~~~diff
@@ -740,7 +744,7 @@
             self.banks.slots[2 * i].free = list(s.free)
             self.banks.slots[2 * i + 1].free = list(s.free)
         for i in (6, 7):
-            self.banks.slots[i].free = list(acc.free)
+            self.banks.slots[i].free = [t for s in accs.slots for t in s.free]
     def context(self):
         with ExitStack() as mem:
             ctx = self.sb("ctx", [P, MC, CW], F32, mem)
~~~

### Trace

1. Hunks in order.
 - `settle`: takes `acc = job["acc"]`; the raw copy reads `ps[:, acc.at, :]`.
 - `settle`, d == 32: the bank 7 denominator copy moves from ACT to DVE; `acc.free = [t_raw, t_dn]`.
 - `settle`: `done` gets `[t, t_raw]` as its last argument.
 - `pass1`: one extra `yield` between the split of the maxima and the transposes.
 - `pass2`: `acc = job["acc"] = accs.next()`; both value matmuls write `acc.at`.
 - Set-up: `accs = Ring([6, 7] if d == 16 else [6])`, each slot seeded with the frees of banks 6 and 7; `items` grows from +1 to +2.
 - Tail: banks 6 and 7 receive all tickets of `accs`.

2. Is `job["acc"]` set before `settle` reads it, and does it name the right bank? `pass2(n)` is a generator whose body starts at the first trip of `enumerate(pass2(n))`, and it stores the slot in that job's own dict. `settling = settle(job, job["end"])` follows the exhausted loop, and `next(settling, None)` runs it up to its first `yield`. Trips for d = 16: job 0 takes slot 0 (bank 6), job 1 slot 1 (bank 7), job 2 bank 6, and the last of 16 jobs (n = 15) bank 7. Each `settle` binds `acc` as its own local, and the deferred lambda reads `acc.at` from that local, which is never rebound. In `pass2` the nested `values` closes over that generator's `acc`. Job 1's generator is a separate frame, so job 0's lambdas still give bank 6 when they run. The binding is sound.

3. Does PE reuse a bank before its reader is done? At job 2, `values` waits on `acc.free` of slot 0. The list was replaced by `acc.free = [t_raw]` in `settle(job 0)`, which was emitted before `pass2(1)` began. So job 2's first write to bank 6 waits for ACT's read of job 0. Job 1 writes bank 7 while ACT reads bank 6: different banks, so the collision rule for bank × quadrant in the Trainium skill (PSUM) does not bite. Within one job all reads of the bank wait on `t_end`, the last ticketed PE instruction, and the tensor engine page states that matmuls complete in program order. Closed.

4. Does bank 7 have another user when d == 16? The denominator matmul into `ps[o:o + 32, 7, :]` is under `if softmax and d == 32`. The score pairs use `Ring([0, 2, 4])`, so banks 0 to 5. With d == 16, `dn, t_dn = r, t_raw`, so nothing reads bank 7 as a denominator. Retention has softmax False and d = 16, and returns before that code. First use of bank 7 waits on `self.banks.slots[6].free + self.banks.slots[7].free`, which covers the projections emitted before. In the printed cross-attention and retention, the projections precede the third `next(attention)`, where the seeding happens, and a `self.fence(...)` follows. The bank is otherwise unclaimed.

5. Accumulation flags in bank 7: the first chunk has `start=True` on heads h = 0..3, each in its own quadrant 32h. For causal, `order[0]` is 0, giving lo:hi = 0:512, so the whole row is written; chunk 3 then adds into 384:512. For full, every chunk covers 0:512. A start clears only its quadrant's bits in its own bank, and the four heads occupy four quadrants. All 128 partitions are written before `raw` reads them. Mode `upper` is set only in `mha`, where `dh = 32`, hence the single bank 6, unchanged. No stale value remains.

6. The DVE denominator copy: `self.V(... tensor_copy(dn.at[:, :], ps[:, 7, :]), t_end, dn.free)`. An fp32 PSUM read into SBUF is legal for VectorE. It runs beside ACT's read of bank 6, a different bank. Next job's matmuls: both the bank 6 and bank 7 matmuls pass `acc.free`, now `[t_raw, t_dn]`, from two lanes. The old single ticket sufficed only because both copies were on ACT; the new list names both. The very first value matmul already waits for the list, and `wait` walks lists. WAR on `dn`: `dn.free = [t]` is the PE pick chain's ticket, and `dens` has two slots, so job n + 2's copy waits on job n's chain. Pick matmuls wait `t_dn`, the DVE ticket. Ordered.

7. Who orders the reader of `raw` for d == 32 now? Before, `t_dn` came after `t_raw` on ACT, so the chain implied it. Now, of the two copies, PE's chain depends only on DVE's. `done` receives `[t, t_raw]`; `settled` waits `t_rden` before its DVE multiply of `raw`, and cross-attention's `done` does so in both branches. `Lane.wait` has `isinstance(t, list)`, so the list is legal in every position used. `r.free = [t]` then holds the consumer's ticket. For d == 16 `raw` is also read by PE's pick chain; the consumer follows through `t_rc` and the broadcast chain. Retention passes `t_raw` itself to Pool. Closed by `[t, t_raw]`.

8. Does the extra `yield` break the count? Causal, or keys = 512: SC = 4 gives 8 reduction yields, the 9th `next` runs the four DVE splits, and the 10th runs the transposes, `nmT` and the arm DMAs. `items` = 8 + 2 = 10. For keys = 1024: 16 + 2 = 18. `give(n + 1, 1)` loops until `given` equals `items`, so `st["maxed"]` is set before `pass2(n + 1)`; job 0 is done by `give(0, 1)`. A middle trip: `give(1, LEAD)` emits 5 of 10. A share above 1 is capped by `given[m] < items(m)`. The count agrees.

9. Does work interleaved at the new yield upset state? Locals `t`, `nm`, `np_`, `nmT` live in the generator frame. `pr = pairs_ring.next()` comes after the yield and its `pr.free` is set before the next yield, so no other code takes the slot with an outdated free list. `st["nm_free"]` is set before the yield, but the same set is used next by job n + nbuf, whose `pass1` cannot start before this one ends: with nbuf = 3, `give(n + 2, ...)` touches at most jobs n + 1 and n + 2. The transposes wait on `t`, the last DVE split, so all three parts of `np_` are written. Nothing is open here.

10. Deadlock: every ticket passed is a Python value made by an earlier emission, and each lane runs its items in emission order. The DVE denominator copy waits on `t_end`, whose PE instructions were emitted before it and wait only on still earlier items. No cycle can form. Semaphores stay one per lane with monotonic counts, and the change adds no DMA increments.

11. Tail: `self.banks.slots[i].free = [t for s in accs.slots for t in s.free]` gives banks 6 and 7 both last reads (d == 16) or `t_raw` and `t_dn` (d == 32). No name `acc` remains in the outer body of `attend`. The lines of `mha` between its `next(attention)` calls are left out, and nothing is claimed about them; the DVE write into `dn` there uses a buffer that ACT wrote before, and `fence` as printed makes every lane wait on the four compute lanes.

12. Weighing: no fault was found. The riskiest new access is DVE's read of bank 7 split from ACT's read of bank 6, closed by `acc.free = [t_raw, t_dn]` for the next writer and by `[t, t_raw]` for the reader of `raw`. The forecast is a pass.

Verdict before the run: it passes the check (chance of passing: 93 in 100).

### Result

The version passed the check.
══════════════════════════════
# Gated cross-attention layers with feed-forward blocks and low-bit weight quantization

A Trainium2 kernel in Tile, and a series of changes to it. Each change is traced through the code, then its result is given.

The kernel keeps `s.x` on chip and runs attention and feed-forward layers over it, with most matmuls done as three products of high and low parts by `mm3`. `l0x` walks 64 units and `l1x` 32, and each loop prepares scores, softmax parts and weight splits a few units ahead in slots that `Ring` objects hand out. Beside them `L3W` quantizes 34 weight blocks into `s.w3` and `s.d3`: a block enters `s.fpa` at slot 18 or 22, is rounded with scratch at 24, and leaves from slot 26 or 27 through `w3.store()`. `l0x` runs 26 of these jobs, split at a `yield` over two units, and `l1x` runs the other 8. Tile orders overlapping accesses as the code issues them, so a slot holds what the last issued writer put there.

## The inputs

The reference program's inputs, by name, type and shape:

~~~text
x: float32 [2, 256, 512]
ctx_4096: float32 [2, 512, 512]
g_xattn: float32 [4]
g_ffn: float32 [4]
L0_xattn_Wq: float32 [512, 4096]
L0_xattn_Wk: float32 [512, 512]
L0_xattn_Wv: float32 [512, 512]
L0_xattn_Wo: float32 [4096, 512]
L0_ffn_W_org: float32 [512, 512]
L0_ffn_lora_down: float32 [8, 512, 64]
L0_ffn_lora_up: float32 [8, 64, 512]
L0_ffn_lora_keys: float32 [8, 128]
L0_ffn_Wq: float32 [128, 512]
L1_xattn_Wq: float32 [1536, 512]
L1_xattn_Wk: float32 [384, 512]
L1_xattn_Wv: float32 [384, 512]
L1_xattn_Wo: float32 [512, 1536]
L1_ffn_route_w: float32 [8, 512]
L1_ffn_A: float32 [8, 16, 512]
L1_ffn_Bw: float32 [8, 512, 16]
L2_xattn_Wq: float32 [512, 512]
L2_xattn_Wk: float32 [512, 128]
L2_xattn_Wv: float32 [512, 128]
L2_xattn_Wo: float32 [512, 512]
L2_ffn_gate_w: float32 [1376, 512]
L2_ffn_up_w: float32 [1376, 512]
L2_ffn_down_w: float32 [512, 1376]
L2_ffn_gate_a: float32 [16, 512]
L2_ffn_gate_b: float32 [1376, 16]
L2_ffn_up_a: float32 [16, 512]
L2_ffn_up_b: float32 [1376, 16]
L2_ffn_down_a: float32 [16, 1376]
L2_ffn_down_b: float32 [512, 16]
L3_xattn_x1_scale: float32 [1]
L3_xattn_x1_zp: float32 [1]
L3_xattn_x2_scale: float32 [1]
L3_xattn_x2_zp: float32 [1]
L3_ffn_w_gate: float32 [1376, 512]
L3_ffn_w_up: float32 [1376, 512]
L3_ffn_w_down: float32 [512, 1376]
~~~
══════════════════════════════
*Aim of the task*.
Reproduce word for word the material above, starting with the line that has "Verdict before the" and stopping after the line that has "The version passed the check.".

*Answer to this exercise*.
Verdict before the run: it passes the check (chance of passing: 93 in 100).

### Result

The version passed the check.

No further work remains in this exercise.